BUILDING AROUND THE GRID
While utilities and regulators work through the constraints of the existing system, some companies have decided to build around them instead. For example, Charlotte Meerstadt, founder and CEO of Fram Energy, is building the financial infrastructure for an energy economy that is already reorganizing itself.
The shift from centralized to decentralized energy generation, where businesses generate their own power and sell it directly to buyers through long-term agreements, is growing at a compound annual rate of 30%, according to Meerstadt. The drivers are straightforward: rising energy costs, unreliable grid supply, and the appeal of locking in a fixed electricity rate for 20 to 25 years rather than absorbing whatever the market delivers.
The billing infrastructure for those transactions barely exists. Independent power producers, including solar farms, storage operators, and property owners selling power through direct agreements, typically manage billing through spreadsheets, manually shuttling data between operations and accounting teams.
One of Fram Energy’s customers had been underbilling by $150,000 over six months without realizing it. Another was spending $50,000 a month simply to get invoices out correctly and on time. Fram’s platform automates the process, handling more than 200 variables per bill across thousands of monthly transactions. It also shows buyers exactly what they would have paid at standard grid rates versus what they actually paid—a calculation most independent producers cannot perform on their own.
Meerstadt calls it the “Stripe for the decentralized energy future.” The decentralized energy market, she projects, could reach $2 trillion by 2034, making the infrastructure problem she is solving considerably larger than it might initially appear.
WHO PAYS FOR ALL OF THIS?
Schomberg is direct about where the cost burden currently sits. Tech companies are capturing enormous economic value from AI infrastructure while the capital costs required to enable that infrastructure are being socialized across millions of ratepayers who receive none of the upside.
He advocates for what he calls a “cost causation” principle: Those whose demands drive the investment should bear its cost. PG&E’s Rule 30 moves in that direction, but applying the same logic nationally would require the kind of coordinated policy response the U.S. energy regulatory system has not historically been built to deliver.

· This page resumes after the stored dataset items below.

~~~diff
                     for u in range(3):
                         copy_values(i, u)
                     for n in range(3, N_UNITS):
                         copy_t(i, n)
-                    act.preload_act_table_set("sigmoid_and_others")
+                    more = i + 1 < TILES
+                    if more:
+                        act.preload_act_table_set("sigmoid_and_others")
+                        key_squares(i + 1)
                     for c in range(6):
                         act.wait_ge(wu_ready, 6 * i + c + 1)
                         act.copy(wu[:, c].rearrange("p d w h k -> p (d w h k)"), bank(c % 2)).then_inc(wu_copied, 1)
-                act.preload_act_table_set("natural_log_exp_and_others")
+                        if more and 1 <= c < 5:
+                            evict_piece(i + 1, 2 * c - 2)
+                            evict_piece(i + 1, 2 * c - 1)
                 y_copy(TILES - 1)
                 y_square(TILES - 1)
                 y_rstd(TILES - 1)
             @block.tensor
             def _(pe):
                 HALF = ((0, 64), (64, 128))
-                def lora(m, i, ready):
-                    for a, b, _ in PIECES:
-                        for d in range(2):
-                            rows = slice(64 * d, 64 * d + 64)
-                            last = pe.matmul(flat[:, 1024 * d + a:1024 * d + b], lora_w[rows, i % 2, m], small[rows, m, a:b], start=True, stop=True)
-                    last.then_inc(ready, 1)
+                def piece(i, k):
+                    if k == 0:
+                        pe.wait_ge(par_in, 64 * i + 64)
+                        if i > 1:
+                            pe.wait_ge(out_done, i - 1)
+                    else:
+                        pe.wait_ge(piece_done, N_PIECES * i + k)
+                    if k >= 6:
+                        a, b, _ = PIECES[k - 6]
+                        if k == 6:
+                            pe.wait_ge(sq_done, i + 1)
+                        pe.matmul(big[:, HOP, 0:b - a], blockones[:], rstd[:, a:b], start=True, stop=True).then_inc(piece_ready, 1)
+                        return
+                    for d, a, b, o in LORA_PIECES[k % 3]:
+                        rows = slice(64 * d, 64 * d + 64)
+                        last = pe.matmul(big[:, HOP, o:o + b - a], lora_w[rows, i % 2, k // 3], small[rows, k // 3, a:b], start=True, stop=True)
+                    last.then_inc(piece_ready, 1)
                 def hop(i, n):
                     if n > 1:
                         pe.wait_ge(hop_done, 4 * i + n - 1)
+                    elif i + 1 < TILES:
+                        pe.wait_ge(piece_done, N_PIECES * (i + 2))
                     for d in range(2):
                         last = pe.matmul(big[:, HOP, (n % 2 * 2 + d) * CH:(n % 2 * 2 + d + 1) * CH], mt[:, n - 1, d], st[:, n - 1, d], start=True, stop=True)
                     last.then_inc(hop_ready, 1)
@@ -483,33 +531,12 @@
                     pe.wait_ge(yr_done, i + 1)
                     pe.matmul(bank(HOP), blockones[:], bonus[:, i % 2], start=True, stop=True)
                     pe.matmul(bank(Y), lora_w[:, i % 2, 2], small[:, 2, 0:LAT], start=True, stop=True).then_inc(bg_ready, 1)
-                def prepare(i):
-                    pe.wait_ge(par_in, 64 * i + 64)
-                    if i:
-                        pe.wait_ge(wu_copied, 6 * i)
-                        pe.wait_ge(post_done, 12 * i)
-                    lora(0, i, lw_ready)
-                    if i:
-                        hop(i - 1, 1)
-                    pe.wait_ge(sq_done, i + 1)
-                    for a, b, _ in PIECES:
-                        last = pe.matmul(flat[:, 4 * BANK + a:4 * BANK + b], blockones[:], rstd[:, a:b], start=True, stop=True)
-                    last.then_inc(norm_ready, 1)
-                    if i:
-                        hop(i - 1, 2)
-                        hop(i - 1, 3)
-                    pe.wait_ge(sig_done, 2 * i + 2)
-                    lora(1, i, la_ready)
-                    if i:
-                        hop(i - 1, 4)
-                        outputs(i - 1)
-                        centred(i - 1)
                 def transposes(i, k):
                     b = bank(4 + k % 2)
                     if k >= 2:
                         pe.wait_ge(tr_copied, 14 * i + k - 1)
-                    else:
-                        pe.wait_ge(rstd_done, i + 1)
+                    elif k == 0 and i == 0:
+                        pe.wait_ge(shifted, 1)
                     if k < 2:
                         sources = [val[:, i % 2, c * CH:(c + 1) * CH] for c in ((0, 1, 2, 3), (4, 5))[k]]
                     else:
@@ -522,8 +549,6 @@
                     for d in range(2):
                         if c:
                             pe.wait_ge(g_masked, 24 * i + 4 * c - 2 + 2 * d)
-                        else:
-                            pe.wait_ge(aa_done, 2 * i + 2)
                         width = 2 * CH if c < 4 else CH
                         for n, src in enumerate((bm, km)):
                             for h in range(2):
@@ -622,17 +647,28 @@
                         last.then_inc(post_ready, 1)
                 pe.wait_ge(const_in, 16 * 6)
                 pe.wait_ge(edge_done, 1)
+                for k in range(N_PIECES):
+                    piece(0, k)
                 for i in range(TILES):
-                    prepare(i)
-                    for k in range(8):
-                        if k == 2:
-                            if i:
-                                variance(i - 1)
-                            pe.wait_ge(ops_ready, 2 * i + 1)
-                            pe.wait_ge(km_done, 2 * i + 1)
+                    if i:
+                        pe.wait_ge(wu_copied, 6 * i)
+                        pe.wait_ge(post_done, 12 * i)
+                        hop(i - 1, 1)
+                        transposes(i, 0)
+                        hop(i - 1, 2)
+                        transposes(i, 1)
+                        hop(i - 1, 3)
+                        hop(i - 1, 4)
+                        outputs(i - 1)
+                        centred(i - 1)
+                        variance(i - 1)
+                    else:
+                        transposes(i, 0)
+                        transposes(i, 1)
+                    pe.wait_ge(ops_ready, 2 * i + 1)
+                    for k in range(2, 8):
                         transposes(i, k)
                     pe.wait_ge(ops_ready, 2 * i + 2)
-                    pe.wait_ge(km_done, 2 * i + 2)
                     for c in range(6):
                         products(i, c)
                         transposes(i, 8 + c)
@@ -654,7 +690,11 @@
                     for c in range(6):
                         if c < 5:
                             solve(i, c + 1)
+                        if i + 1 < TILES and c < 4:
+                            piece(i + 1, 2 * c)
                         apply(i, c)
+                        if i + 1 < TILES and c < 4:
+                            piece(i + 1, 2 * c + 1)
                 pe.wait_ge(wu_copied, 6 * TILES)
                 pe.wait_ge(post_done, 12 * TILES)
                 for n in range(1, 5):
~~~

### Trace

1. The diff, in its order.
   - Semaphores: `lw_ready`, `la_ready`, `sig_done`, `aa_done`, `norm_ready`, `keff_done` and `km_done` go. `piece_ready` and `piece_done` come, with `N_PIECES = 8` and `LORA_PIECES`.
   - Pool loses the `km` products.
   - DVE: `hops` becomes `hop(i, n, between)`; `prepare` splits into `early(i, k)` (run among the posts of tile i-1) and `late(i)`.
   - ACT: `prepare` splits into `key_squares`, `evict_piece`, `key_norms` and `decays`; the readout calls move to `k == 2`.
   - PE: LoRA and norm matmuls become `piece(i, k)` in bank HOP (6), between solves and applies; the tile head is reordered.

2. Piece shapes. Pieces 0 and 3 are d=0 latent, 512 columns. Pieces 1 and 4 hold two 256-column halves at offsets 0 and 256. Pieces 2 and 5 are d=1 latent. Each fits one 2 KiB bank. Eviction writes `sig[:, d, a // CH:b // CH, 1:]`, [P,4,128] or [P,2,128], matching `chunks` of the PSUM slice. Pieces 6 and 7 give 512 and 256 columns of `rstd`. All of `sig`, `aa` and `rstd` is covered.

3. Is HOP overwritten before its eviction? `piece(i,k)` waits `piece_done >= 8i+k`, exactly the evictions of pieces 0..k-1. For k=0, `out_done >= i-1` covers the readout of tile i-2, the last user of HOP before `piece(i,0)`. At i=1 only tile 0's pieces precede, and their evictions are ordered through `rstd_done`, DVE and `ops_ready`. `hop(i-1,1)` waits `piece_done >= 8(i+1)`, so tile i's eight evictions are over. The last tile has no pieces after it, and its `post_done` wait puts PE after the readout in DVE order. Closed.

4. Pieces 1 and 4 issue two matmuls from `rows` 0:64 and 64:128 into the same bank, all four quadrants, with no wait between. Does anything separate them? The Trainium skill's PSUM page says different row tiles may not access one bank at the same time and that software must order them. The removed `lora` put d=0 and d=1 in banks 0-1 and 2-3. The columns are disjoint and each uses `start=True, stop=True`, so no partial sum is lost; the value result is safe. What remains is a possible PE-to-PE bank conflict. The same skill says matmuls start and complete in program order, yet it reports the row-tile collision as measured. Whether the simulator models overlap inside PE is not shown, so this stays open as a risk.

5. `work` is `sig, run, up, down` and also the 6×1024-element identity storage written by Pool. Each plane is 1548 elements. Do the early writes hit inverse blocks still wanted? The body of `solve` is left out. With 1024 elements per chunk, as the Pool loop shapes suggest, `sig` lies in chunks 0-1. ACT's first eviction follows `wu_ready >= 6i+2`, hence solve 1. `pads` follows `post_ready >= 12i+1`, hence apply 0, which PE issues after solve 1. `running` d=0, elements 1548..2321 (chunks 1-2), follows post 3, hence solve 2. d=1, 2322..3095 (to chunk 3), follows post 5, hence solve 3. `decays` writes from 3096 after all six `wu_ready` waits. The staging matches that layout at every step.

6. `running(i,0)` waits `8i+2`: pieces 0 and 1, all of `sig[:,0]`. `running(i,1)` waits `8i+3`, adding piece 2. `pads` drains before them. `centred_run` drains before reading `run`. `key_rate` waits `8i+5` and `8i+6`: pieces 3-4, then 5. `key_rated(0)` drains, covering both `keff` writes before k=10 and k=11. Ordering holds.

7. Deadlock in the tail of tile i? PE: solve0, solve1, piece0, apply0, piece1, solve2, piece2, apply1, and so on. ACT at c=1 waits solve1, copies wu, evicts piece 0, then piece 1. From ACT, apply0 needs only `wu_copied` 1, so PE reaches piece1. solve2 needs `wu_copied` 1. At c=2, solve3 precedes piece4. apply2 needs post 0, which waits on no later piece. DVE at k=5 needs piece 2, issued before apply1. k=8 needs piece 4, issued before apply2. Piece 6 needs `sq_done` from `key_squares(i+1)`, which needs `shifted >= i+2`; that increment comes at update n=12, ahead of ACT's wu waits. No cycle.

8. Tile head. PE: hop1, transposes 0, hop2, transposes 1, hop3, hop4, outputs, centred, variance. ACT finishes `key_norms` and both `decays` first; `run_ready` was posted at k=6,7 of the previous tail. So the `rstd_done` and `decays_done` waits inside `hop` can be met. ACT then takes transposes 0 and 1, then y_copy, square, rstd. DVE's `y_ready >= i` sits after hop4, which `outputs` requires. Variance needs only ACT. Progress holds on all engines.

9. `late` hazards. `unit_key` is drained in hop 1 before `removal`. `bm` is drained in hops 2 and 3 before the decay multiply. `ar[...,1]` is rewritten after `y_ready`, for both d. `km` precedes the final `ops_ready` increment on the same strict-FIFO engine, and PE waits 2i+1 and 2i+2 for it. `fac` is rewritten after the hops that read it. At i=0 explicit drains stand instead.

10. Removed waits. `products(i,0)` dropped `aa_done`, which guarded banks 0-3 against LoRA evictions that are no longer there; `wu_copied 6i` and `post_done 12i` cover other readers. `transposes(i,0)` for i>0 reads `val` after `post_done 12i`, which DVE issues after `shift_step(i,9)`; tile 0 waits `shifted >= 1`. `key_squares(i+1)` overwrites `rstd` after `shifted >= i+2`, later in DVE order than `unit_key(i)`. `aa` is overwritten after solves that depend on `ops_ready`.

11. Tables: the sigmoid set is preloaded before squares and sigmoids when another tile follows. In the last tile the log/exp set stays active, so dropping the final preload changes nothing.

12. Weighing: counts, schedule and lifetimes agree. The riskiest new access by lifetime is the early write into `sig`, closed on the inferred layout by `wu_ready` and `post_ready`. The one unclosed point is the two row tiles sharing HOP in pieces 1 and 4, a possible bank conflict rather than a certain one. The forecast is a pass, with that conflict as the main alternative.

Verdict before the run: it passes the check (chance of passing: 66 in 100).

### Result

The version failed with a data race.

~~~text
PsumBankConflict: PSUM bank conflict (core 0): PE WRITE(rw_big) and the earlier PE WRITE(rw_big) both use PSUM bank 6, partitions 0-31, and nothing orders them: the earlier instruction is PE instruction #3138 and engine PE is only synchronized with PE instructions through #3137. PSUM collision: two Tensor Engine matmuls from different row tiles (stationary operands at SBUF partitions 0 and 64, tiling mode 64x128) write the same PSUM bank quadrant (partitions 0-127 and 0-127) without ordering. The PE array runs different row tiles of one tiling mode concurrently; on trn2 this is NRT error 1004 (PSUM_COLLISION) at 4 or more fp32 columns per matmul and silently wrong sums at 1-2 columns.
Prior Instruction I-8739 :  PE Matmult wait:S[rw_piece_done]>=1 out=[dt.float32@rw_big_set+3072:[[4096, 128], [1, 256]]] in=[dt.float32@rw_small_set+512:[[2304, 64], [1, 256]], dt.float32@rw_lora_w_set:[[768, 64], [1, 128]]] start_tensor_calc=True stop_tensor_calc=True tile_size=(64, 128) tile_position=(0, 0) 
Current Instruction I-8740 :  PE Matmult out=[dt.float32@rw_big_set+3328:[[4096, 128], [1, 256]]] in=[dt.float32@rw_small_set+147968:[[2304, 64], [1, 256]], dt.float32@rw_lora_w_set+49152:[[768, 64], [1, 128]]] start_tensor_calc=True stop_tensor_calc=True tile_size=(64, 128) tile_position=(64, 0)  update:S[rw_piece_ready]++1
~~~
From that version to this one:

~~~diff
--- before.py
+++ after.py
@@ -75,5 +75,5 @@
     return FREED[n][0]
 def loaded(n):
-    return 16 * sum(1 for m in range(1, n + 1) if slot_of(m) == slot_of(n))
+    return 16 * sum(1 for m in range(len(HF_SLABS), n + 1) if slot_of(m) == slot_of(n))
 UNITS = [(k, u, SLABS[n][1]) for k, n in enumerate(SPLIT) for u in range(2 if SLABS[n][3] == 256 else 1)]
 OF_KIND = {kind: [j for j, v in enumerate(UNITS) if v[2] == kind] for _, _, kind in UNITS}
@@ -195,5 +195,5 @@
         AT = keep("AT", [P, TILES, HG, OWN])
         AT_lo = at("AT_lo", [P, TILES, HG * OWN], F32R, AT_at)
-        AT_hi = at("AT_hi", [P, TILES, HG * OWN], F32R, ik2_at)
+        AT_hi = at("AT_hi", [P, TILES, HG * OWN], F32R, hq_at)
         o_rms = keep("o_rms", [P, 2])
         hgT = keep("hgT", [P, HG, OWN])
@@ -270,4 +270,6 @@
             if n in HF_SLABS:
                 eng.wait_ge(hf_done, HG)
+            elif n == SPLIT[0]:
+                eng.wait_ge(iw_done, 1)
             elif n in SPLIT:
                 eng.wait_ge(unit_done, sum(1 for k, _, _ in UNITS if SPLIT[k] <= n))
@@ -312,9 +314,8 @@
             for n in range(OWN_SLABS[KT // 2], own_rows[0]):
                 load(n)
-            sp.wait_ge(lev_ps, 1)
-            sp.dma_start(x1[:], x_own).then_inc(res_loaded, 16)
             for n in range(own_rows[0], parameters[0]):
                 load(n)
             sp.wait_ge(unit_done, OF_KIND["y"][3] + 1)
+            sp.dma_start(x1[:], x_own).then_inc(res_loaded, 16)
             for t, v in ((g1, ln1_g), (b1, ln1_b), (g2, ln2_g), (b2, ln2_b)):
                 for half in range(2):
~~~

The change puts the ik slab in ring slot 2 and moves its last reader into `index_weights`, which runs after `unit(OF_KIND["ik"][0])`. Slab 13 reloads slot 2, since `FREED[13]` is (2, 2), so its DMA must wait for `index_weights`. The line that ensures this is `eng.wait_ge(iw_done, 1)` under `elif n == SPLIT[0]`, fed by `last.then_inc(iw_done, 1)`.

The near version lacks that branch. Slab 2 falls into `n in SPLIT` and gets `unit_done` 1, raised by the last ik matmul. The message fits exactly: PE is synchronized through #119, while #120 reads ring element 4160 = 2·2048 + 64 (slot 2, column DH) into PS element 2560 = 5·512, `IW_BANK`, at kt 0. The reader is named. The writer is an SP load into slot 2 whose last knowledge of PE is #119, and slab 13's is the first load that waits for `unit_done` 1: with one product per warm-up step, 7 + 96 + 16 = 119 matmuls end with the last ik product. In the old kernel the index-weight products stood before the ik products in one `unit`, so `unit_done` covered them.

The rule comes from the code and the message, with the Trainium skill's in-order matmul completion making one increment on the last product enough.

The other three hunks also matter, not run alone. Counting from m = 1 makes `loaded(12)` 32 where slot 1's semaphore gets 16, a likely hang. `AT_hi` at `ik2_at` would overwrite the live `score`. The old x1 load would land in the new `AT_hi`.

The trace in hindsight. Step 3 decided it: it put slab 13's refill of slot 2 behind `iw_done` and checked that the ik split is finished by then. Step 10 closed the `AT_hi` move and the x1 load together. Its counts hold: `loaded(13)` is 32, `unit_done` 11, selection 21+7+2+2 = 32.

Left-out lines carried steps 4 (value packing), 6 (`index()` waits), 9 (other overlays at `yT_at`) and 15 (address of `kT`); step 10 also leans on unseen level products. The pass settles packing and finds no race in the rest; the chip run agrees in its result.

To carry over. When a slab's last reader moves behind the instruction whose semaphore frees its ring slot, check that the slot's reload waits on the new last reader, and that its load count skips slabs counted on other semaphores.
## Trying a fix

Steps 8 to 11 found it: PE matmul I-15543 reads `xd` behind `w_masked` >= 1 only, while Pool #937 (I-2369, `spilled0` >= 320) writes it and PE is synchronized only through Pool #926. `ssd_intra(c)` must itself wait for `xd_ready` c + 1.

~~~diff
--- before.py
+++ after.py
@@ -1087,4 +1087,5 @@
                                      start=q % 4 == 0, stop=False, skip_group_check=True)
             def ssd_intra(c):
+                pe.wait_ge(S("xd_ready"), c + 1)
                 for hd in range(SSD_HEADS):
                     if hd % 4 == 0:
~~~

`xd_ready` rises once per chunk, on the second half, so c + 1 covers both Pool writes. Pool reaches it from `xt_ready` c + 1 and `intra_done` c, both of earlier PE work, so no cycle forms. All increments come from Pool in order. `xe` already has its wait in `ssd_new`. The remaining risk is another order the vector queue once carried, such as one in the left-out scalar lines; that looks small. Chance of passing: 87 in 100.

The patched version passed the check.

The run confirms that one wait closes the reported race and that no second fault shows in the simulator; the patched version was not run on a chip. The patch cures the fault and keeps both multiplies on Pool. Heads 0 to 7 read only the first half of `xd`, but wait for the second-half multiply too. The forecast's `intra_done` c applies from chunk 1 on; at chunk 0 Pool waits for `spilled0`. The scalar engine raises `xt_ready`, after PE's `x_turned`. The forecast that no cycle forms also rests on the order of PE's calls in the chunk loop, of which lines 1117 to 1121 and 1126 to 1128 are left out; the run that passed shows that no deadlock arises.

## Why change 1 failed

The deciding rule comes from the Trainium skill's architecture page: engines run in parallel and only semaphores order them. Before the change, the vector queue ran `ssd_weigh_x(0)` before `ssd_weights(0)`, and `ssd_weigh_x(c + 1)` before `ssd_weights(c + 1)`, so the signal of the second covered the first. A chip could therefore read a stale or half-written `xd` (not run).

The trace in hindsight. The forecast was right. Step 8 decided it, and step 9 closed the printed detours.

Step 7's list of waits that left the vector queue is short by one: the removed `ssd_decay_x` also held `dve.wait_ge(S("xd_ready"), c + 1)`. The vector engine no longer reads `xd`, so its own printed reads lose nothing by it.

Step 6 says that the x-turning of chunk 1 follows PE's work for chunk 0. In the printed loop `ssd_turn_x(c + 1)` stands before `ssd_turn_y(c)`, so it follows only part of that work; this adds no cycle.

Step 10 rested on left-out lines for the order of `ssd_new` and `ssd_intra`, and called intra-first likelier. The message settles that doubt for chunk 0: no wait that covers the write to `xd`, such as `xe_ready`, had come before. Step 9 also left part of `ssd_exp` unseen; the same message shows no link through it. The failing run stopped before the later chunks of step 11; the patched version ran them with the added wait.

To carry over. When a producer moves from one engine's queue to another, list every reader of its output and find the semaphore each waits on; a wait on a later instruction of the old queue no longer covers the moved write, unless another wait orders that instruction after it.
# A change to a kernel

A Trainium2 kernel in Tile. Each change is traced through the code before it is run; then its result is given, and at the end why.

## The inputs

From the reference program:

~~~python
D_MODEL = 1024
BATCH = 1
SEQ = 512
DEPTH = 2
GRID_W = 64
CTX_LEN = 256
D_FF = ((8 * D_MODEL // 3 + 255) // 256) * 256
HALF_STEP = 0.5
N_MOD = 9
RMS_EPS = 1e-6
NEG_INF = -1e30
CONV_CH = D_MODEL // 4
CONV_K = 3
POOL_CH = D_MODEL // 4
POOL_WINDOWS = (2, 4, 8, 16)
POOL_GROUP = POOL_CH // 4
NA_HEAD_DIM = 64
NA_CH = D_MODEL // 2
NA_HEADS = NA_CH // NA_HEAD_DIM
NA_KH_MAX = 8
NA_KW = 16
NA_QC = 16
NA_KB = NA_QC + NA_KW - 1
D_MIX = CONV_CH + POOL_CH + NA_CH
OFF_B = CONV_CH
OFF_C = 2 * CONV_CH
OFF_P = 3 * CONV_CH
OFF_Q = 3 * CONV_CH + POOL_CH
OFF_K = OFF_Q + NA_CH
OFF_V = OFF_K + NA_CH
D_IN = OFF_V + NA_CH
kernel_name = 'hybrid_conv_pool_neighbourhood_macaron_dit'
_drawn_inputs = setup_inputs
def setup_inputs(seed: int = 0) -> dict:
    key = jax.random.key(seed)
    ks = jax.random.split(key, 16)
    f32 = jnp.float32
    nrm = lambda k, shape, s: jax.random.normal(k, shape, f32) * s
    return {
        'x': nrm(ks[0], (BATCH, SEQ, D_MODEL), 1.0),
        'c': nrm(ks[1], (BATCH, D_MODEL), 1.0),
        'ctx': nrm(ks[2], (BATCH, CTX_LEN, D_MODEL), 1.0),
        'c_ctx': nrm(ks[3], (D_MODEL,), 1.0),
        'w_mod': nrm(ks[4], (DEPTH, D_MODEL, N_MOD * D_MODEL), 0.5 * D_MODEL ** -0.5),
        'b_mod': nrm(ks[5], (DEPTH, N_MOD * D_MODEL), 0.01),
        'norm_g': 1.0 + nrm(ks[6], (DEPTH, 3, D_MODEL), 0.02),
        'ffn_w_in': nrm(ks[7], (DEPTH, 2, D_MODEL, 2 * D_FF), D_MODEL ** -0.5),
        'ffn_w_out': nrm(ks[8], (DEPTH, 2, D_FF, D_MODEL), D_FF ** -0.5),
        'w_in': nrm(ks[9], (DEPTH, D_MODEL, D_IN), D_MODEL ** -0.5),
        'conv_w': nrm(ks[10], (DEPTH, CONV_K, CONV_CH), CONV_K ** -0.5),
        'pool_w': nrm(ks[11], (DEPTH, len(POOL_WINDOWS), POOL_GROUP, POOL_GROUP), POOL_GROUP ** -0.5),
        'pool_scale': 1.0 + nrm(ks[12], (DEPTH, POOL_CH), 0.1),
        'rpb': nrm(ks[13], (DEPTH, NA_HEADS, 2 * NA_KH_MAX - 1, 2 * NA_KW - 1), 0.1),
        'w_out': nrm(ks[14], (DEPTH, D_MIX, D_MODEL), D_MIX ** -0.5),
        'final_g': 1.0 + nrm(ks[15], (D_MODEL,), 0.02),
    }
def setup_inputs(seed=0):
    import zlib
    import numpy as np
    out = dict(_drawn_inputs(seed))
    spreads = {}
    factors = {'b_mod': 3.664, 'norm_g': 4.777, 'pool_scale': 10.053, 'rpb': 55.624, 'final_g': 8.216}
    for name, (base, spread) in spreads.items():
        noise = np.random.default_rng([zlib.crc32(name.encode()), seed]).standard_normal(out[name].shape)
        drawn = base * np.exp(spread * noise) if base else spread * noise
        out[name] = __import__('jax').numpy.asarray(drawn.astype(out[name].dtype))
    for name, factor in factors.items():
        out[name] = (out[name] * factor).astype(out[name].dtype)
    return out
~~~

Rob Gramlich, president of the independent power sector consultancy Grid Strategies, thinks the political consequences of getting this wrong are already arriving. “I don’t think we’ve seen the end of the political repercussions,” he told CNBC in January. “And with a lot more elections in 2026 than 2025, we’ll see a lot of implications.” Retail electricity prices have already been rising faster than inflation since 2022 and are forecast to climb another 5% this year, according to a short-term energy outlook by the U.S. Energy Information Administration. For families and small business owners already stretched thin, those numbers are not mere abstractions.
Hitachi, GlobalLogic, PG&E, Southwest Power Pool, and Fram Energy are each solving a real piece of a very large problem. But the grid is ultimately a shared resource, and the question of who bears the cost of transforming it is as much a political one as a technical one. That debate is just getting started.